━━━━━ Supplied records

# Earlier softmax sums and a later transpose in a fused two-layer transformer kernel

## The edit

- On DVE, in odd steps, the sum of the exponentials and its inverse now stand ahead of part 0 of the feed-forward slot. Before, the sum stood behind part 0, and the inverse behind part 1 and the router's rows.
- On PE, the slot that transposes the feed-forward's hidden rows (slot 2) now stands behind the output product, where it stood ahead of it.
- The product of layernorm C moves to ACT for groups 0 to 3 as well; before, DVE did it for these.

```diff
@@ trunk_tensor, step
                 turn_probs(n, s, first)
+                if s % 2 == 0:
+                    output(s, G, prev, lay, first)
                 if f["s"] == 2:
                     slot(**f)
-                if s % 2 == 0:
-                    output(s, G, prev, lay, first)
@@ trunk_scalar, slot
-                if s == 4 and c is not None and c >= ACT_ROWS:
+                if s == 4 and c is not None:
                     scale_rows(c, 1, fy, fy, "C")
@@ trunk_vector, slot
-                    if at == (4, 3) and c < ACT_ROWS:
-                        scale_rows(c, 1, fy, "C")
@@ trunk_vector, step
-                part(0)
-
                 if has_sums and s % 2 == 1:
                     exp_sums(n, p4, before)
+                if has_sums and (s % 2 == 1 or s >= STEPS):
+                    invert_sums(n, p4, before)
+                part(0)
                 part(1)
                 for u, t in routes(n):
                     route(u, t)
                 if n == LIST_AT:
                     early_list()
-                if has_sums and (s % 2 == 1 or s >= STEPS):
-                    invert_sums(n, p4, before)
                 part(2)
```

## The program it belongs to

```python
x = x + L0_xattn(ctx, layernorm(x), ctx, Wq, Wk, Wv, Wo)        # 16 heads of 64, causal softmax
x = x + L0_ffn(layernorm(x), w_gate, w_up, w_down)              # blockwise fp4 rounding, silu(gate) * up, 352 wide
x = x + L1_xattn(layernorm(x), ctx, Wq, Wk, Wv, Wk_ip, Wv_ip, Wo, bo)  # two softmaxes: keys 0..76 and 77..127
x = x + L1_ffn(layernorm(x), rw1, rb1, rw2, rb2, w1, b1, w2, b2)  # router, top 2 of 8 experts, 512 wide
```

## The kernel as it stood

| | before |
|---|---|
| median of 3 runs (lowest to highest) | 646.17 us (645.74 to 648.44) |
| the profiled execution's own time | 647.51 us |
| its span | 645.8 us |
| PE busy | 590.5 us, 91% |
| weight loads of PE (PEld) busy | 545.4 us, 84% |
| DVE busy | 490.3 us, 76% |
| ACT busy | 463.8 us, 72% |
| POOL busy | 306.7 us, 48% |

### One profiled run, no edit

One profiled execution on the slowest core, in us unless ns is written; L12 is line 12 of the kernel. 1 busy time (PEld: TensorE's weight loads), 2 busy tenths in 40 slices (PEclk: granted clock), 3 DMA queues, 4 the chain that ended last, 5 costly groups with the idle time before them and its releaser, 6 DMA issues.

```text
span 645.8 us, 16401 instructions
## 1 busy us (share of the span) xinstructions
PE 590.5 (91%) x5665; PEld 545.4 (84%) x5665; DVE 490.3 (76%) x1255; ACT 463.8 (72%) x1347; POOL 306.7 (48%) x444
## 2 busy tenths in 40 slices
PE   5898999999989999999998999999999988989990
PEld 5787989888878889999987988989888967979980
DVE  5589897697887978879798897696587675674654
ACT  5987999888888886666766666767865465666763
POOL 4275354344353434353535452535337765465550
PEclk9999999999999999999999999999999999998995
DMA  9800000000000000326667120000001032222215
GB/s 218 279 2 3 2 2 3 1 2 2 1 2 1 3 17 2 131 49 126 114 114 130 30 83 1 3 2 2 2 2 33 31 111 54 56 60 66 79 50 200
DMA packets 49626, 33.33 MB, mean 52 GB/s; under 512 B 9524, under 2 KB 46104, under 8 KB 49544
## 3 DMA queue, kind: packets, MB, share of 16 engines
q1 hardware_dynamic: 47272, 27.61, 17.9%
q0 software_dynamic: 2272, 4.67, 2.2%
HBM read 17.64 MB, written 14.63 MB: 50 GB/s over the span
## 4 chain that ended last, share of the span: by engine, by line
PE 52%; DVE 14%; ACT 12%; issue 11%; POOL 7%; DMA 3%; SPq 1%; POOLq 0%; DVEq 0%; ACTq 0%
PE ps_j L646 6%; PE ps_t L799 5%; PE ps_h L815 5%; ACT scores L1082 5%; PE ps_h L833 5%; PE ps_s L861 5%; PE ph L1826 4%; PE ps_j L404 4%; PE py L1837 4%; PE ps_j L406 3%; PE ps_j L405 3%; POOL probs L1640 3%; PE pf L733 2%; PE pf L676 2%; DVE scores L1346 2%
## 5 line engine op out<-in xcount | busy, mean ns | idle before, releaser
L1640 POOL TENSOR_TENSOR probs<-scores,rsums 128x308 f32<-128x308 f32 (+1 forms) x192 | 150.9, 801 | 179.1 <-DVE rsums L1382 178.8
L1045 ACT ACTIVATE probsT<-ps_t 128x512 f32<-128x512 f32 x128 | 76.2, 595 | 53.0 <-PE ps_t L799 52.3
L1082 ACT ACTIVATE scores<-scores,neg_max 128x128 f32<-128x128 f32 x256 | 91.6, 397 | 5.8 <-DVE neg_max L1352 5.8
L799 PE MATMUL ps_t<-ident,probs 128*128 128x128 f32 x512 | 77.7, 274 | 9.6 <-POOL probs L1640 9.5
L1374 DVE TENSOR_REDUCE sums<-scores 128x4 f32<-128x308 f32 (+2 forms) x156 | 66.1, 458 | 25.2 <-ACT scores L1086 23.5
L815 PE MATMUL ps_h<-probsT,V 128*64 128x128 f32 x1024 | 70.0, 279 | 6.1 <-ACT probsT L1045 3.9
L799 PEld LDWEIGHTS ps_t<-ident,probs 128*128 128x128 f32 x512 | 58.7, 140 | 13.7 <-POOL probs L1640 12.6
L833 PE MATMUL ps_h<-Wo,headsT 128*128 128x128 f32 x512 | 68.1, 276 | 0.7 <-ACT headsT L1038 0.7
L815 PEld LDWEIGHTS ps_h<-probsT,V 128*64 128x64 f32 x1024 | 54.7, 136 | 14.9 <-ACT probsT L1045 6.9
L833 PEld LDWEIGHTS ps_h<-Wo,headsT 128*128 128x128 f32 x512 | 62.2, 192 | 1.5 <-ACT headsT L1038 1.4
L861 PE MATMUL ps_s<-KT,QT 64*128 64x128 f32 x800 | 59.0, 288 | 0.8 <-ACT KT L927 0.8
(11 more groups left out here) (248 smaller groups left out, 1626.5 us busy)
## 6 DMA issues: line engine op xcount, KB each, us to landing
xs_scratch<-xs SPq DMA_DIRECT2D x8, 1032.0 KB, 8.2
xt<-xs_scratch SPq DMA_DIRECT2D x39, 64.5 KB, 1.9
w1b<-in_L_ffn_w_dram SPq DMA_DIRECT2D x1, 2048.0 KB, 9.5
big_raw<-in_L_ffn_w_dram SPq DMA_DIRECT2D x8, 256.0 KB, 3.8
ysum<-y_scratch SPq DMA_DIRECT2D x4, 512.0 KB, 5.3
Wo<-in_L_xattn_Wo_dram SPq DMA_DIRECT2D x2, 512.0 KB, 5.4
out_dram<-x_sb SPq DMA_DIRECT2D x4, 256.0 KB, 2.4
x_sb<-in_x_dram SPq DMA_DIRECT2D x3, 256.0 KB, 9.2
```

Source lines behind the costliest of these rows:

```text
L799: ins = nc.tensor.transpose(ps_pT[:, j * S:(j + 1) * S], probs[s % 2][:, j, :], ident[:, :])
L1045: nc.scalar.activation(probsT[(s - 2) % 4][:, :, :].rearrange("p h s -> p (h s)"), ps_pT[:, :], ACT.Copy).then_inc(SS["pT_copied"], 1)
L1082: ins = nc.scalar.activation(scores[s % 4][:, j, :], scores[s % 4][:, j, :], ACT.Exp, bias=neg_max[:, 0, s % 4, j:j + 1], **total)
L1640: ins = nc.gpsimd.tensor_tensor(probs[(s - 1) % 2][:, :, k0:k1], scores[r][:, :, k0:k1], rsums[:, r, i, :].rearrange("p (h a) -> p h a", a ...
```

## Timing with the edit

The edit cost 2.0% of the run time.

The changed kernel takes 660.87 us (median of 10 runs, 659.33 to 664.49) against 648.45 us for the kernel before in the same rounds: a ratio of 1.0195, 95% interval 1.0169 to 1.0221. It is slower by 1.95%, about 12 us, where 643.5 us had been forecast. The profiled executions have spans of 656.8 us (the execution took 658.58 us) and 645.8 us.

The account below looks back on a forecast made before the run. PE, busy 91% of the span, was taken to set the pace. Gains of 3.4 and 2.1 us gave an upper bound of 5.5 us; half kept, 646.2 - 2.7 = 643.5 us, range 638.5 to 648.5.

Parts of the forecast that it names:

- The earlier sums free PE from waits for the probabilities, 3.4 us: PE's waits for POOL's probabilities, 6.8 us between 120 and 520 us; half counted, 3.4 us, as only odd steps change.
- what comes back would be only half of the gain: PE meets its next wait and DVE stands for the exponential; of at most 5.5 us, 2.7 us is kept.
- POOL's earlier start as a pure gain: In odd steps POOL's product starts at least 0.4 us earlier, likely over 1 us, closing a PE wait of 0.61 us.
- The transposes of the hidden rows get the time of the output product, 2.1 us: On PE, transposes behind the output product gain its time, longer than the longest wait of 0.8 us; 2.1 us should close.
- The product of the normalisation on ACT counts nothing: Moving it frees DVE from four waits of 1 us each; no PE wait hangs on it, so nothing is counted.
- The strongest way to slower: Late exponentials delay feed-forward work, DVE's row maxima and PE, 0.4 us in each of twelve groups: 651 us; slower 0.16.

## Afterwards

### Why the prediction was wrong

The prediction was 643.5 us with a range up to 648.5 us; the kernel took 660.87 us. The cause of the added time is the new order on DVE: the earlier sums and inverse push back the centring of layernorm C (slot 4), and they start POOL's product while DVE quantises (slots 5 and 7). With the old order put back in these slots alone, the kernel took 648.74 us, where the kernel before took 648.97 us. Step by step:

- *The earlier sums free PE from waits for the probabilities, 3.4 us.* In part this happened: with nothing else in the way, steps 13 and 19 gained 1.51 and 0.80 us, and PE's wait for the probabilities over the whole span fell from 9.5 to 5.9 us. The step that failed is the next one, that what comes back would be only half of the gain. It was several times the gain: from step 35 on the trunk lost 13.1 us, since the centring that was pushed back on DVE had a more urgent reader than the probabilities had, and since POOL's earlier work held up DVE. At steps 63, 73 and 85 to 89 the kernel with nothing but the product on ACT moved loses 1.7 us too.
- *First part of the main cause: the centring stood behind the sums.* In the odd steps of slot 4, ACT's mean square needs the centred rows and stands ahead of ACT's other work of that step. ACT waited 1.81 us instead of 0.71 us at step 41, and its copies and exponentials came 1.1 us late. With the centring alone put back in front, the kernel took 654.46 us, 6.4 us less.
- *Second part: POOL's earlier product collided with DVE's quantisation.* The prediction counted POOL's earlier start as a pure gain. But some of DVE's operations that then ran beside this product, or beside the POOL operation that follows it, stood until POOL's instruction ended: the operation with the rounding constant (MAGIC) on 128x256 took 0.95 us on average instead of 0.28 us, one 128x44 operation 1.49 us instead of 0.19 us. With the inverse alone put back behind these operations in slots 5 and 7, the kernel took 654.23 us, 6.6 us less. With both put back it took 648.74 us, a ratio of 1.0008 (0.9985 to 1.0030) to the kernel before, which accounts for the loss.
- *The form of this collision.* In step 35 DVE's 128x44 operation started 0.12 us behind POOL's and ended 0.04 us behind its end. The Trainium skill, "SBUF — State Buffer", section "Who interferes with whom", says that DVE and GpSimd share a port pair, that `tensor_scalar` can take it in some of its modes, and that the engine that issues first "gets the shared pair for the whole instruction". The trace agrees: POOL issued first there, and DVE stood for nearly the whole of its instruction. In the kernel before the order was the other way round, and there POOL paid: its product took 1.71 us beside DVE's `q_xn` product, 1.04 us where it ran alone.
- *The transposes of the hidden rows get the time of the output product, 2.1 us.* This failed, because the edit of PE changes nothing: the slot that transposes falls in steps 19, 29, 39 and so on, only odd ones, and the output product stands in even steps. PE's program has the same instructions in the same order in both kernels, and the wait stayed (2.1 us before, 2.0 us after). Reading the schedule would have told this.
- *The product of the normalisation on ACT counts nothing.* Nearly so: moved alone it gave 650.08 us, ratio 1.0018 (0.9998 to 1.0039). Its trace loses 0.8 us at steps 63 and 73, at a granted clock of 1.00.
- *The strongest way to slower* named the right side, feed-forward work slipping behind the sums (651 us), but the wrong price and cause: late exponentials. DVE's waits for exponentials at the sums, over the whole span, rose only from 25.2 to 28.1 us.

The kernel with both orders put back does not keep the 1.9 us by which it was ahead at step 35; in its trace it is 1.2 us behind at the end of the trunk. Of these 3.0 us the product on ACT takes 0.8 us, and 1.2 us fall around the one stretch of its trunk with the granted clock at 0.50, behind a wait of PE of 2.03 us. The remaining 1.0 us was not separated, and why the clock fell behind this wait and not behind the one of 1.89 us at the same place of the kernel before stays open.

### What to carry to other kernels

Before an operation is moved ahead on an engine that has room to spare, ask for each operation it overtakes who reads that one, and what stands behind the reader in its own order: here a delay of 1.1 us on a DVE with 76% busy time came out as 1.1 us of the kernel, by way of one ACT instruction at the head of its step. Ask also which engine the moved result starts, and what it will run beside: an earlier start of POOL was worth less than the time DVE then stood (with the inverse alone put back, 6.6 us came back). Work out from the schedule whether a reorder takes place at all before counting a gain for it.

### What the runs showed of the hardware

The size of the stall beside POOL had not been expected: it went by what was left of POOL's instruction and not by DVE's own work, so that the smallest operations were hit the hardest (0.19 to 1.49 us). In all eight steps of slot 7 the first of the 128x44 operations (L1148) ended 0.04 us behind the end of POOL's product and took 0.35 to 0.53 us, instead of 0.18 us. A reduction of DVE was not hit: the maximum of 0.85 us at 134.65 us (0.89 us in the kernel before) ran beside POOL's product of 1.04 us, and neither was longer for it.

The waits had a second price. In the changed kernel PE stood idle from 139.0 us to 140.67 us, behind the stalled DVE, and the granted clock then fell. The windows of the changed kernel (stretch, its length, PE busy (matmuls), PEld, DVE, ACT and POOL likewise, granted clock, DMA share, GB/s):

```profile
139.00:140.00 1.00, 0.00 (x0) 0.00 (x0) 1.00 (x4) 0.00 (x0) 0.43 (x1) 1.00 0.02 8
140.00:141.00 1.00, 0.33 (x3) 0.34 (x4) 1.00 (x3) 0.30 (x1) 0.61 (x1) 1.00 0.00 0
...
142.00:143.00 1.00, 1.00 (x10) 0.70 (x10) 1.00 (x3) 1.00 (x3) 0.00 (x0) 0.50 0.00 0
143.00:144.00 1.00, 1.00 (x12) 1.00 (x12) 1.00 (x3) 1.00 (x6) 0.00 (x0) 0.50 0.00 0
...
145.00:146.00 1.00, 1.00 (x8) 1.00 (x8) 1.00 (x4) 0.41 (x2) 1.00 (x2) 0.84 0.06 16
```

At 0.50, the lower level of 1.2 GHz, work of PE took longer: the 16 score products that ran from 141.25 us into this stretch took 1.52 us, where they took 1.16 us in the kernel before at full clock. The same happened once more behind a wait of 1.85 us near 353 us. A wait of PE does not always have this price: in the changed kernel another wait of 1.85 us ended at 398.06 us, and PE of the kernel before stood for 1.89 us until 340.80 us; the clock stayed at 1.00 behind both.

━━━━━━━━━━

_Task to carry out_.
Lines holding the string "xcount" must be copied out of the entries above.

_Task solution_.
## 5 line engine op out<-in xcount | busy, mean ns | idle before, releaser
## 6 DMA issues: line engine op xcount, KB each, us to landing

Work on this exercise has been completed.